С переговорами не получалось. Миттл ерзал на стуле. Он пришел в полной уверенности, что алчный доктор кинется на блестящий металл инстинктивно, как сорока.
— Даже и у вас, евреев, должны быть… молитвенники.
— Ну, разумеется. У меня, например, есть сиддур, а в седер мы читаем Аггаду, но я не думаю, что ей нужны серебряные застежки. Это все скромные издания, обыкновенные переплеты. Конечно, следовало бы иметь что-то получше. Я давно собирался…
Хиршфельдт остановился на полуслове. Черт возьми. Этот человечек снова заплакал. Одно дело — женские слезы, он к ним привык. Иногда они даже бывают очаровательны. Приятно бывает утешить женщину. Но мужские слезы… Хиршфельдт скривился. Первым мужчиной, заплакавшим на его глазах, был отец. Случилось это в ту ночь, когда умерла мать. Это было мучительно. До той поры он думал, что его отец несгибаем. Та ночь стала двойной потерей для Хиршфельдта. Несдержанность отца превратила его детские слезы в истерический припадок. Их отношения с той поры никогда не были прежними.
Вот и сейчас он испытывал мучения. Хиршфельдт бессознательно закрыл руками уши: лишь бы ничего не слышать. Ужасно. В какой, должно быть, Миттл безысходности, если так рыдает. На какой отчаянный поступок пошел, погубив семейную Библию!
И затем, совершенно неожиданно, Хиршфельдт разбил стену, выстроенную им за долгие годы. Отнесся к рыдающему не как врач к страдающему пациенту, а как человек, посочувствовавший горю другого человека.
— Ну, будет вам, герр Миттл. Успокойтесь. Я напишу доктору Эрлиху в Берлин и попрошу для вас курс инъекций. Лечение можем начать со следующей недели. Не могу гарантировать вам результат, но мы можем надеяться…
— Надеяться?
Флориен Миттл поднял глаза и взял платок, который протянул ему доктор. Надежда… этого достаточно. Для него это было все.
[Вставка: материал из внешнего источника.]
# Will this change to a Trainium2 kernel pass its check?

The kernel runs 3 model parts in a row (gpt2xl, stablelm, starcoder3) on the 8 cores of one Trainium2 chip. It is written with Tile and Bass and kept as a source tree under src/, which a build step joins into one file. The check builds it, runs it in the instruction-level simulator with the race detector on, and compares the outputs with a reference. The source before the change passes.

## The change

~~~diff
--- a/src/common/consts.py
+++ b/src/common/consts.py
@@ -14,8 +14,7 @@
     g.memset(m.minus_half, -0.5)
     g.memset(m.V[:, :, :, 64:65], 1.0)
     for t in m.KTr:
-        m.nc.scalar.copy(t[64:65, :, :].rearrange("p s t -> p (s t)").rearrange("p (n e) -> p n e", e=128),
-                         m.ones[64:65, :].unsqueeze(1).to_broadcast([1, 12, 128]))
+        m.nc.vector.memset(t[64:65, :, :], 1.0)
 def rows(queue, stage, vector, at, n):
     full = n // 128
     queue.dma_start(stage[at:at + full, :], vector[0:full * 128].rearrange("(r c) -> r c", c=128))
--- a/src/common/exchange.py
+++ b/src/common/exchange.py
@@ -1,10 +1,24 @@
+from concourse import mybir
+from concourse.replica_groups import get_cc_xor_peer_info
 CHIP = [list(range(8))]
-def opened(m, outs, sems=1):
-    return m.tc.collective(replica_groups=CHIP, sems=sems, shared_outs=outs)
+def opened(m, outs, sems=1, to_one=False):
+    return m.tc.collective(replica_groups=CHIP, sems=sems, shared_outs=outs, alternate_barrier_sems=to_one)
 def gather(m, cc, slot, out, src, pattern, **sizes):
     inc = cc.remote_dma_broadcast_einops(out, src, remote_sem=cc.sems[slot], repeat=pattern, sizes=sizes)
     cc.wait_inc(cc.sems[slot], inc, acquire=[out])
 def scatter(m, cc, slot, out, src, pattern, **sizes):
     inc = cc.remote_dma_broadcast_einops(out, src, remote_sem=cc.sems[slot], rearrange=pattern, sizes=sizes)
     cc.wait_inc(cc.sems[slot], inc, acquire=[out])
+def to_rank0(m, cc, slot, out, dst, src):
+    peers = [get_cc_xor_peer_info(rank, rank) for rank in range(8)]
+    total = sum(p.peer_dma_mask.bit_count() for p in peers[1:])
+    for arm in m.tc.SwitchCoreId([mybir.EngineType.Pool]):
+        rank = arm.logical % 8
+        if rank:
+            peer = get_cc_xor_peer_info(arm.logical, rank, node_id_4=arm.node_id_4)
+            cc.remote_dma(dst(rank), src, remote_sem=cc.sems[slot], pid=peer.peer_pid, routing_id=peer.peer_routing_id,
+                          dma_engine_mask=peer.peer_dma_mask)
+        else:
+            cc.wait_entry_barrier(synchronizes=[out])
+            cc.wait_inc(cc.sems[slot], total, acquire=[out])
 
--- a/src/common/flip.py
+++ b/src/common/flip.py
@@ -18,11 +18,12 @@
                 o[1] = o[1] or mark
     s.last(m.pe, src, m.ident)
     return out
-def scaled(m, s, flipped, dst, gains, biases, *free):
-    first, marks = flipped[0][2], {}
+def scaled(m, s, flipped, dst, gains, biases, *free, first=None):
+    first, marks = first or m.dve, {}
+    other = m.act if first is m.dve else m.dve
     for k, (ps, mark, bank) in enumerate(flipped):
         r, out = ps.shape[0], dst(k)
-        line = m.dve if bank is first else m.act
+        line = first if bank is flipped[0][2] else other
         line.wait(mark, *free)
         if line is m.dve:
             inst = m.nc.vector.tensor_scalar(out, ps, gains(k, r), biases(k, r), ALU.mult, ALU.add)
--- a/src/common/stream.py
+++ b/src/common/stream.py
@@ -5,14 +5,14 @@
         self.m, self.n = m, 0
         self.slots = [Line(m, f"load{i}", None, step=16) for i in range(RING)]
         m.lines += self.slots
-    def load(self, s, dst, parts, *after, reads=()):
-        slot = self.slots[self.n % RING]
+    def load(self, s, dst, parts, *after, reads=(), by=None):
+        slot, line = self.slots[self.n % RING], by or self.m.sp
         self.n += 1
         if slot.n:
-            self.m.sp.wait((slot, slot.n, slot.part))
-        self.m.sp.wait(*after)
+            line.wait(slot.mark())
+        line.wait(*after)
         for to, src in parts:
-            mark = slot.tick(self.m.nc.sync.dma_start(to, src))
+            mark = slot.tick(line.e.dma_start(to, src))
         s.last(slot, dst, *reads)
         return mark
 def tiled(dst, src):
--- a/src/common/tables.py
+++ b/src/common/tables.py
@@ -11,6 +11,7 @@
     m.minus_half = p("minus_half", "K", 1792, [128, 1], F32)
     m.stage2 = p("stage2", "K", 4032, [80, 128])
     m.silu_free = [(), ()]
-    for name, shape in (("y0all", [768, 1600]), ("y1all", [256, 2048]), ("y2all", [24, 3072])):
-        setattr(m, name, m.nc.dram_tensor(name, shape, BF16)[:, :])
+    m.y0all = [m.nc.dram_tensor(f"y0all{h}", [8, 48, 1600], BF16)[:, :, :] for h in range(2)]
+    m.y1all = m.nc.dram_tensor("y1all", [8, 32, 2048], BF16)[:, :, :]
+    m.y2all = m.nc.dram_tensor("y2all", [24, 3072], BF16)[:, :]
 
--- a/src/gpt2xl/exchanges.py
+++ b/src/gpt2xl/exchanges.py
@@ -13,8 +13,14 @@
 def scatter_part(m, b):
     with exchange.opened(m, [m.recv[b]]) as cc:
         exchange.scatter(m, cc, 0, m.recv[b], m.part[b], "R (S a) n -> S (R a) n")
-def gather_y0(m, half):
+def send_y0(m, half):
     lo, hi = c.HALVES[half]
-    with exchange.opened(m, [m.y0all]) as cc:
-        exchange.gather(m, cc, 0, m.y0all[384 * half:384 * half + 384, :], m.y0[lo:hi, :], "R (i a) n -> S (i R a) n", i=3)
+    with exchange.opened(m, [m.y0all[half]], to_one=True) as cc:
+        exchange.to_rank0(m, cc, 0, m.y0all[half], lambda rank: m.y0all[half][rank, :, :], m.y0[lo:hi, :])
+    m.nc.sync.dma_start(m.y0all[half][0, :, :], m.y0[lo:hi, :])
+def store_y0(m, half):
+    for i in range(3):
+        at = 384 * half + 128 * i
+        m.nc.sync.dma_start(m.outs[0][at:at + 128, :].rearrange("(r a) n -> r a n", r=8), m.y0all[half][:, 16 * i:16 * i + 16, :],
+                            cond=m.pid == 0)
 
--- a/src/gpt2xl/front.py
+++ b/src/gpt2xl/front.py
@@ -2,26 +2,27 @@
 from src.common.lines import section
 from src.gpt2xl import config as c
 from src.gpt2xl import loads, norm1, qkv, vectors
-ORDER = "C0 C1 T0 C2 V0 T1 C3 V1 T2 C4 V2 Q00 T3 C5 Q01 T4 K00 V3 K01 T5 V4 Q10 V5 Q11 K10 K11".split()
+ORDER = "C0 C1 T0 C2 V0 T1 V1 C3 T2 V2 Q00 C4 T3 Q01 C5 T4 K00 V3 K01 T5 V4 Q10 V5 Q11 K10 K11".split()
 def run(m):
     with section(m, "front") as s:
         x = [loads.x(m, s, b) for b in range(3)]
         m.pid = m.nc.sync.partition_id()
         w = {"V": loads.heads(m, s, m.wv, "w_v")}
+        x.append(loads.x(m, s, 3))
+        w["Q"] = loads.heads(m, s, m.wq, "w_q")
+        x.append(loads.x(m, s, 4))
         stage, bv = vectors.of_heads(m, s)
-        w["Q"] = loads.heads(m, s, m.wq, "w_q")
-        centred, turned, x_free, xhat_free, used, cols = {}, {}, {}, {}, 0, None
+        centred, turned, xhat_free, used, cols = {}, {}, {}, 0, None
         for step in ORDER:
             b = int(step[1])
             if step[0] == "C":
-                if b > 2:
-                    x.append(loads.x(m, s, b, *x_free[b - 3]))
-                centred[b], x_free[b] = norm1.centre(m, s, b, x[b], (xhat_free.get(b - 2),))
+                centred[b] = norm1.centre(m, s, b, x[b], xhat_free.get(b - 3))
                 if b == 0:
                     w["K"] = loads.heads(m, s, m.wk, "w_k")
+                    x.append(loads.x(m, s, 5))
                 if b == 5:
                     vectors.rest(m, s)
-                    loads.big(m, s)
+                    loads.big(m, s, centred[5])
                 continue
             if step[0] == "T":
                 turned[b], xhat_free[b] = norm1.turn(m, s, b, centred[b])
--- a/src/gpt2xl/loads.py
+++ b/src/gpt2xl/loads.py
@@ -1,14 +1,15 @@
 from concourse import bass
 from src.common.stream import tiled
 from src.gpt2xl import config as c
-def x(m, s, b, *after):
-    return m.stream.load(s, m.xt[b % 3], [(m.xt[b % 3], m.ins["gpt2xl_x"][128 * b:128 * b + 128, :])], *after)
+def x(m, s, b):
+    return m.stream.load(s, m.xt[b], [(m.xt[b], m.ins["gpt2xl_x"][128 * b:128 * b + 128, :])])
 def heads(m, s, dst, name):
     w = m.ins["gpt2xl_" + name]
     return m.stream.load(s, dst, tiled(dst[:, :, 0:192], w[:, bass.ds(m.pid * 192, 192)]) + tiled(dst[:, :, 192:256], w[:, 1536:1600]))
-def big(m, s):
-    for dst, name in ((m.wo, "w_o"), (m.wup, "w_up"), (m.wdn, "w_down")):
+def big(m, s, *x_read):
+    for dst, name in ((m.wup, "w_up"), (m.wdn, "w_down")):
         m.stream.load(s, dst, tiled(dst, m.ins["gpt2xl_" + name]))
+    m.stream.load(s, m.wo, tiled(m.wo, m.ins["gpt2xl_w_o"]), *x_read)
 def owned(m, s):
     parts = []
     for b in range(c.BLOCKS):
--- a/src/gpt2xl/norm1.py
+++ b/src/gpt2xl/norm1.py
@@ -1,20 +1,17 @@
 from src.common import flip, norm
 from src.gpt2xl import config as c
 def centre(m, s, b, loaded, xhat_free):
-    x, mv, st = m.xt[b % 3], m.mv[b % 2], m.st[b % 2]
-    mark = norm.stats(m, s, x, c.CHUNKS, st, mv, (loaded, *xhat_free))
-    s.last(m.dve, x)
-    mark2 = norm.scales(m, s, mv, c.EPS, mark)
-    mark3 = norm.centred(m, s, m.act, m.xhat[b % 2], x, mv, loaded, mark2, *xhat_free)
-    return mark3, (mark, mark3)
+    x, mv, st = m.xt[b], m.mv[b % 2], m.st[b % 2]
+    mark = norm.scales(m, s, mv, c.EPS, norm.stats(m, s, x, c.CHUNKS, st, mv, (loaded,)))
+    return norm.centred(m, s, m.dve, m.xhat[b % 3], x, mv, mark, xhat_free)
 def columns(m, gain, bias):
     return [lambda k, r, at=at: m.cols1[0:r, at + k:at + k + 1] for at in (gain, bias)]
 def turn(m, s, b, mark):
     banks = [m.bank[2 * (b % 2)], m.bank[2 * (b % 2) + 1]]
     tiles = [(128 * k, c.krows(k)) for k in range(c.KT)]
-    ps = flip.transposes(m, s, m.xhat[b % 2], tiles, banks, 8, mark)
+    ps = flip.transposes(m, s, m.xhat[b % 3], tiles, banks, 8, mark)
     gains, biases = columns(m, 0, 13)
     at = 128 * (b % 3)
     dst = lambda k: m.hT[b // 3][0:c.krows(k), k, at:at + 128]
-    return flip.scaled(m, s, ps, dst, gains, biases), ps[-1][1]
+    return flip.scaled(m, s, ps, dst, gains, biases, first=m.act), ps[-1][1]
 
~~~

— Вы в самом деле поможете?
— Да, герр Миттл.
И он увидел мгновенное преображение узкого изъязвленного лица Миттла. Хиршфельдт почувствовал себя еще более великодушным. Взял застежки и встал. Обошел стол, приблизился к Миттлу. Тот прерывисто дышал и вытирал глаза. Хиршфельдт готов был отдать ему застежки: пусть вернутся на законное место.
Но в этот момент свет упал на серебро. Какие изысканные розы. Розалинда. Ему нужно дать ей прощальный подарок, когда она вернется из Бадена. Роман следует начинать и заканчивать с каким-нибудь щегольством, даже если вел себя при этом небезупречно. Он пригляделся к застежкам. Да, ювелир — настоящий мастер. Хиршфельдт знал человека, который мог бы сделать из этих застежек пару сережек и отличные запонки. Пышная красавица Розалинда предпочитала мелкие ювелирные украшения.
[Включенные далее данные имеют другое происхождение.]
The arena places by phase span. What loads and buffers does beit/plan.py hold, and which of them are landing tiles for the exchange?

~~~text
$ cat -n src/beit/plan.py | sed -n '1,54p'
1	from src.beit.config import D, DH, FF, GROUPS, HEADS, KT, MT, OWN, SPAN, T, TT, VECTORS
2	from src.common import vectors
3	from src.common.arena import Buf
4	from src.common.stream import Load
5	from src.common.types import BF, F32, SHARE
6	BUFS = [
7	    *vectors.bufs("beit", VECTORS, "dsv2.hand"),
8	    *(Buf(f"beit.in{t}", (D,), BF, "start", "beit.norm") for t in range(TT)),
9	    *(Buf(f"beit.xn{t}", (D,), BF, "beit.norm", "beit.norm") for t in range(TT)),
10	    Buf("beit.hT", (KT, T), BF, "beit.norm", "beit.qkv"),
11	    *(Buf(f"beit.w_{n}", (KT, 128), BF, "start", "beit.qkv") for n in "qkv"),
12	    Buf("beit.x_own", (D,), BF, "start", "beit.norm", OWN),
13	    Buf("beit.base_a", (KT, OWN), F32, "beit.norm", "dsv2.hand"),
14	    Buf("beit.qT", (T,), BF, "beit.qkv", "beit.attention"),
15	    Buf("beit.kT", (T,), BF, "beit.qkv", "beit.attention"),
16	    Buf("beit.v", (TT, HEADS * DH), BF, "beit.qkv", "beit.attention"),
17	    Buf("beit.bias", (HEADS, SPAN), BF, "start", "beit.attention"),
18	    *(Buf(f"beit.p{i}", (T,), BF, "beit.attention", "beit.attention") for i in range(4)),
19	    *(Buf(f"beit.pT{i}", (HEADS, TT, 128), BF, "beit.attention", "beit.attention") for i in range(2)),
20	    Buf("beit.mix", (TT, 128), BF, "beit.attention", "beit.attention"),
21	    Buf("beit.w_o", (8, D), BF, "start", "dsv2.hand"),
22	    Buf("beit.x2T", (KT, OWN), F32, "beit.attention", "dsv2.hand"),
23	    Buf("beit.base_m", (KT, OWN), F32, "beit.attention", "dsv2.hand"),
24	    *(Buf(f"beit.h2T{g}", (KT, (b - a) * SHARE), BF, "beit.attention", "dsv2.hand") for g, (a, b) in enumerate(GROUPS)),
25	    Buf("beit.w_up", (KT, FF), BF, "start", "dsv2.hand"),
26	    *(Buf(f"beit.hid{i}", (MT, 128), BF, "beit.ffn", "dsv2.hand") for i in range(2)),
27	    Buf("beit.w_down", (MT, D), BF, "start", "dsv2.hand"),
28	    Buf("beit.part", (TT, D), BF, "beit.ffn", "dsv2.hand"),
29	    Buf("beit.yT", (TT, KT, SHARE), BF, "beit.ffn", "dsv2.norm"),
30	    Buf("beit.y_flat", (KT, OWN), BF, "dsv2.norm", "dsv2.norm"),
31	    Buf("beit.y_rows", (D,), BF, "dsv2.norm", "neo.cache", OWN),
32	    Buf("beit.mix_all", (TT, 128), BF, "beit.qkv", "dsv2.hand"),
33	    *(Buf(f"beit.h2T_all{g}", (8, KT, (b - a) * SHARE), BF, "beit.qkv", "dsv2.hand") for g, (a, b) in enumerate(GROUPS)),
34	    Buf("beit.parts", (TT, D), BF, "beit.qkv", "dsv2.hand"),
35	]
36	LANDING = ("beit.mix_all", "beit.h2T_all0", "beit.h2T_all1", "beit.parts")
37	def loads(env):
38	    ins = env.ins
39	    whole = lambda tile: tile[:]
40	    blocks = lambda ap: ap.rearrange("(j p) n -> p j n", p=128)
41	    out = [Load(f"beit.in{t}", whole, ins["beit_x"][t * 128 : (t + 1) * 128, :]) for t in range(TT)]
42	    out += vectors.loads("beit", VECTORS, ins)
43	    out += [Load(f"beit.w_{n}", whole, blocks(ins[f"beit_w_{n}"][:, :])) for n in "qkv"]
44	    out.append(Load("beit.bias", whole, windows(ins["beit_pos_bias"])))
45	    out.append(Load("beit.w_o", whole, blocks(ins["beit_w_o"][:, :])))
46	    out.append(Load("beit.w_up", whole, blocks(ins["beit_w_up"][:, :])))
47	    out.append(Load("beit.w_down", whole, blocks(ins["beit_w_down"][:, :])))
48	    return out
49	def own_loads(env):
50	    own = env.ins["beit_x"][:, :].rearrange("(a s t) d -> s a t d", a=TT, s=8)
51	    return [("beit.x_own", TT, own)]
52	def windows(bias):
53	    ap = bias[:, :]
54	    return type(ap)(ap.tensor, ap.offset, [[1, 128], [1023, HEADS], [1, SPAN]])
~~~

Зачем ему беспокоиться о семейной Библии Миттла? В конце концов, она существует, в отличие от гор Талмудов и других еврейских книг, которые столетиями бросали в огонь по приказу церкви герра Миттла. Ну подумаешь, не будет у нее застежек! Эрлих запрашивал за свои инъекции невероятную сумму. Сережки для Розалинды были лишь частичным возмещением за то, что ему придется потратить. Он снова взглянул на застежки. Заметил перья, окружавшие розы. У них был изгиб, намекавший на крыло. Стыдно было бы и их не использовать. Возможно, ювелир сделает вторую пару сережек. На мгновение он подумал о нежной коже и о васильковых глазах…
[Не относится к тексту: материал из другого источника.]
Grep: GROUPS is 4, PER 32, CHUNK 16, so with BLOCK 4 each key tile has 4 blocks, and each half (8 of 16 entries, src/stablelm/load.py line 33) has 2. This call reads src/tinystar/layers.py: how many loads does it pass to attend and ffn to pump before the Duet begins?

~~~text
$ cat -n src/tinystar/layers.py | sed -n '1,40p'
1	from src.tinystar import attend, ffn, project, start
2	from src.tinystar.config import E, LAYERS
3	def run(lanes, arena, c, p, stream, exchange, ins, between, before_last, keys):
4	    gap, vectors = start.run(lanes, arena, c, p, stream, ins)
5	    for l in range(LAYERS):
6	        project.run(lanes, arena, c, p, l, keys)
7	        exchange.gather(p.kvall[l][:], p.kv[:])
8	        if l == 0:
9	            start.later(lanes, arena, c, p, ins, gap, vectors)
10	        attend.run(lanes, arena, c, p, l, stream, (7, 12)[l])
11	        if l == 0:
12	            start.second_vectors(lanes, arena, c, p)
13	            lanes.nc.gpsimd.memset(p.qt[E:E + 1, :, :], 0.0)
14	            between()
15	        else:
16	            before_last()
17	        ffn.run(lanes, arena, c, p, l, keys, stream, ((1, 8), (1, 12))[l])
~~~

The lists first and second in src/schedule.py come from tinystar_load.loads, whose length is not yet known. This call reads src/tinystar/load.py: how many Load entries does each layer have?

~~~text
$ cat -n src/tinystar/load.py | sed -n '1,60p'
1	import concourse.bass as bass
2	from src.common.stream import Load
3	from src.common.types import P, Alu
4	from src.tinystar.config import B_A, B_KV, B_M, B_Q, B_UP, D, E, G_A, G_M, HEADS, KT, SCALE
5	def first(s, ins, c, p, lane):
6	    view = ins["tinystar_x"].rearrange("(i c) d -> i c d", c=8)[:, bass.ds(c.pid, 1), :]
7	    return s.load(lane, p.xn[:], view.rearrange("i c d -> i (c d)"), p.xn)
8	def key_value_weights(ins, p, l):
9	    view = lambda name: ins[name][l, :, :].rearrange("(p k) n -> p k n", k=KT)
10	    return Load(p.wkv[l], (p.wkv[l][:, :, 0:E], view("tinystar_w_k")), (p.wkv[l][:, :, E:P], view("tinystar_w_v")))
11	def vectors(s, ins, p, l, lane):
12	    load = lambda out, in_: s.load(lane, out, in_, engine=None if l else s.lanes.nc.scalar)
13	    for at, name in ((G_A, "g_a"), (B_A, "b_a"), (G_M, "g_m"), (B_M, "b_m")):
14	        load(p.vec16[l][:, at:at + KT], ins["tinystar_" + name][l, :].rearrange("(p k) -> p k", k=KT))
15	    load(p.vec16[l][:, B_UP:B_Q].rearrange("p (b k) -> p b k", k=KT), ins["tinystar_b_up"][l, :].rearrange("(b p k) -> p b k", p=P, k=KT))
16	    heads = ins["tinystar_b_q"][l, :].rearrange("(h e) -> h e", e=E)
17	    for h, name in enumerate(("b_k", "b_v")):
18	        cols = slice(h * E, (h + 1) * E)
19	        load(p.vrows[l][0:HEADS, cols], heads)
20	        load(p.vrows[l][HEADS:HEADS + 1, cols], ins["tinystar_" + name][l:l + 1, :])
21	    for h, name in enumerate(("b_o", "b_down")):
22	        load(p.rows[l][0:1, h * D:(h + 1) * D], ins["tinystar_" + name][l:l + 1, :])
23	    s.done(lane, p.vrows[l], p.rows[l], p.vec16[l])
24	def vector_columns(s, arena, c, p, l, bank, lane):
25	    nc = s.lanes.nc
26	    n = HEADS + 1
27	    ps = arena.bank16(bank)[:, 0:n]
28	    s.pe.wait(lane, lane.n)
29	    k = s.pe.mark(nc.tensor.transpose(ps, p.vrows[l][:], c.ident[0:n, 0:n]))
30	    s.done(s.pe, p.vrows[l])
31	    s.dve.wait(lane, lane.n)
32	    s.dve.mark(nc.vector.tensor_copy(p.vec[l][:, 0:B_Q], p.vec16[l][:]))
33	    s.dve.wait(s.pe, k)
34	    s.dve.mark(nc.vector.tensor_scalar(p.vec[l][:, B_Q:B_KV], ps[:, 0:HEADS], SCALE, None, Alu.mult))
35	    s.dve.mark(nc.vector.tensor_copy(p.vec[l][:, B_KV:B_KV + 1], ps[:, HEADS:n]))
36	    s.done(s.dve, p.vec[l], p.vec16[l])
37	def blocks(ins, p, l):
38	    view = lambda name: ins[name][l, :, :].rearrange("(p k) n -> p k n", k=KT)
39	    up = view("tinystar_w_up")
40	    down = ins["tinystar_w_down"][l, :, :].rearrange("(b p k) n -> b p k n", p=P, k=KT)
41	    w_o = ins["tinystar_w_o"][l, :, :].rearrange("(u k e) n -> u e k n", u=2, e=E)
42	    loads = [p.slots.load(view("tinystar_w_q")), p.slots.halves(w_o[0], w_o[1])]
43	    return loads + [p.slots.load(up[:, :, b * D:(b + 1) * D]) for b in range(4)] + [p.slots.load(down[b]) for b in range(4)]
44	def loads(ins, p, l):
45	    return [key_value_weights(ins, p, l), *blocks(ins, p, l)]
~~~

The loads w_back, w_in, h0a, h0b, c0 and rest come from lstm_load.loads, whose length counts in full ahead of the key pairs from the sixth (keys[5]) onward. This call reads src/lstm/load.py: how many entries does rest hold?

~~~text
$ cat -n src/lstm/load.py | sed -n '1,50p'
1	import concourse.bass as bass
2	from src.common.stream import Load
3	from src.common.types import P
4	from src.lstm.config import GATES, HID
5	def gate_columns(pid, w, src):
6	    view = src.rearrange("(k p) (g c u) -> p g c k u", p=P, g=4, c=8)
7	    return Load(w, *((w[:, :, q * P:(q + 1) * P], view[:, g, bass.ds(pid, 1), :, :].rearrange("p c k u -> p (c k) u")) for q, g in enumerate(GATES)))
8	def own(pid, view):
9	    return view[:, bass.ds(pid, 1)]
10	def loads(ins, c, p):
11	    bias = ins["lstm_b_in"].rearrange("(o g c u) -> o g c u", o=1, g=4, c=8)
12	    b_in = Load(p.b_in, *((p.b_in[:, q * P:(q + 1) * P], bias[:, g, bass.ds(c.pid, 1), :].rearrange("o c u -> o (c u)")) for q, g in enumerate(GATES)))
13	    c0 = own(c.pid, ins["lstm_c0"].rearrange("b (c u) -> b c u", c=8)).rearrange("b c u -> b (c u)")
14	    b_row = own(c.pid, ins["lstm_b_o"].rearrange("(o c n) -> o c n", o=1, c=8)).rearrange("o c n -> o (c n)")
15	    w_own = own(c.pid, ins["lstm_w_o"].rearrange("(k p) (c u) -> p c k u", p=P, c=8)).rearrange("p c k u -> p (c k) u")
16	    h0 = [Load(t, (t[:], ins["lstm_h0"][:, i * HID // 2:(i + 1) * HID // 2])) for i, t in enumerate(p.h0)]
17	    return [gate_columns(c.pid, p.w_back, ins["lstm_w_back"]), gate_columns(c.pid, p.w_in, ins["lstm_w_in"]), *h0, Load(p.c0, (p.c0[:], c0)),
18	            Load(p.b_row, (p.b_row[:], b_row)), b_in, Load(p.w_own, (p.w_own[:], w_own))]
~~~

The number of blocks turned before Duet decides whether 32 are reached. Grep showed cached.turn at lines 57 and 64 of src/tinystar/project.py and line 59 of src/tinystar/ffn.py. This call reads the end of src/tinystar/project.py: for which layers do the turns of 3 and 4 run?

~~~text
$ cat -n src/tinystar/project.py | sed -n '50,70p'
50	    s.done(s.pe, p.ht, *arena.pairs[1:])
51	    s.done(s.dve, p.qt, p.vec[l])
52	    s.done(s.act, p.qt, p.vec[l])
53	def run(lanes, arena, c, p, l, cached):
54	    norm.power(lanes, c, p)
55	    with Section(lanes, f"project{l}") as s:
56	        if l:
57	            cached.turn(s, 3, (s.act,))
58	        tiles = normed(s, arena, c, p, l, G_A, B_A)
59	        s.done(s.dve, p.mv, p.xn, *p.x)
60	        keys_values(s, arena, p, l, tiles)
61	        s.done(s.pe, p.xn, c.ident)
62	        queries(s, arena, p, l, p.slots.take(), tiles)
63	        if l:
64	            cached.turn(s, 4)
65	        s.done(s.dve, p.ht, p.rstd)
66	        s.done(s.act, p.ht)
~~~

Нет. Не для нее. Пока нет. А возможно, и никогда. Впервые за долгие годы он не испытывал потребности в любовнице. У него есть Анна. Стоило Хиршфельдту подумать о ней и представить, как прикасается к ней чужая рука — мгновенно вспыхивало желание. Он улыбался. Очень кстати. Пара крылышек, сверкающих из-под темных волос его падшего ангела.
Ханна
Я отложила отчет и заметила, как дрожат руки. Где они, эти серебряные застежки, такие красивые, что тронули даже такого сухаря, как Мартелл? И кто вычеркнул эти строки?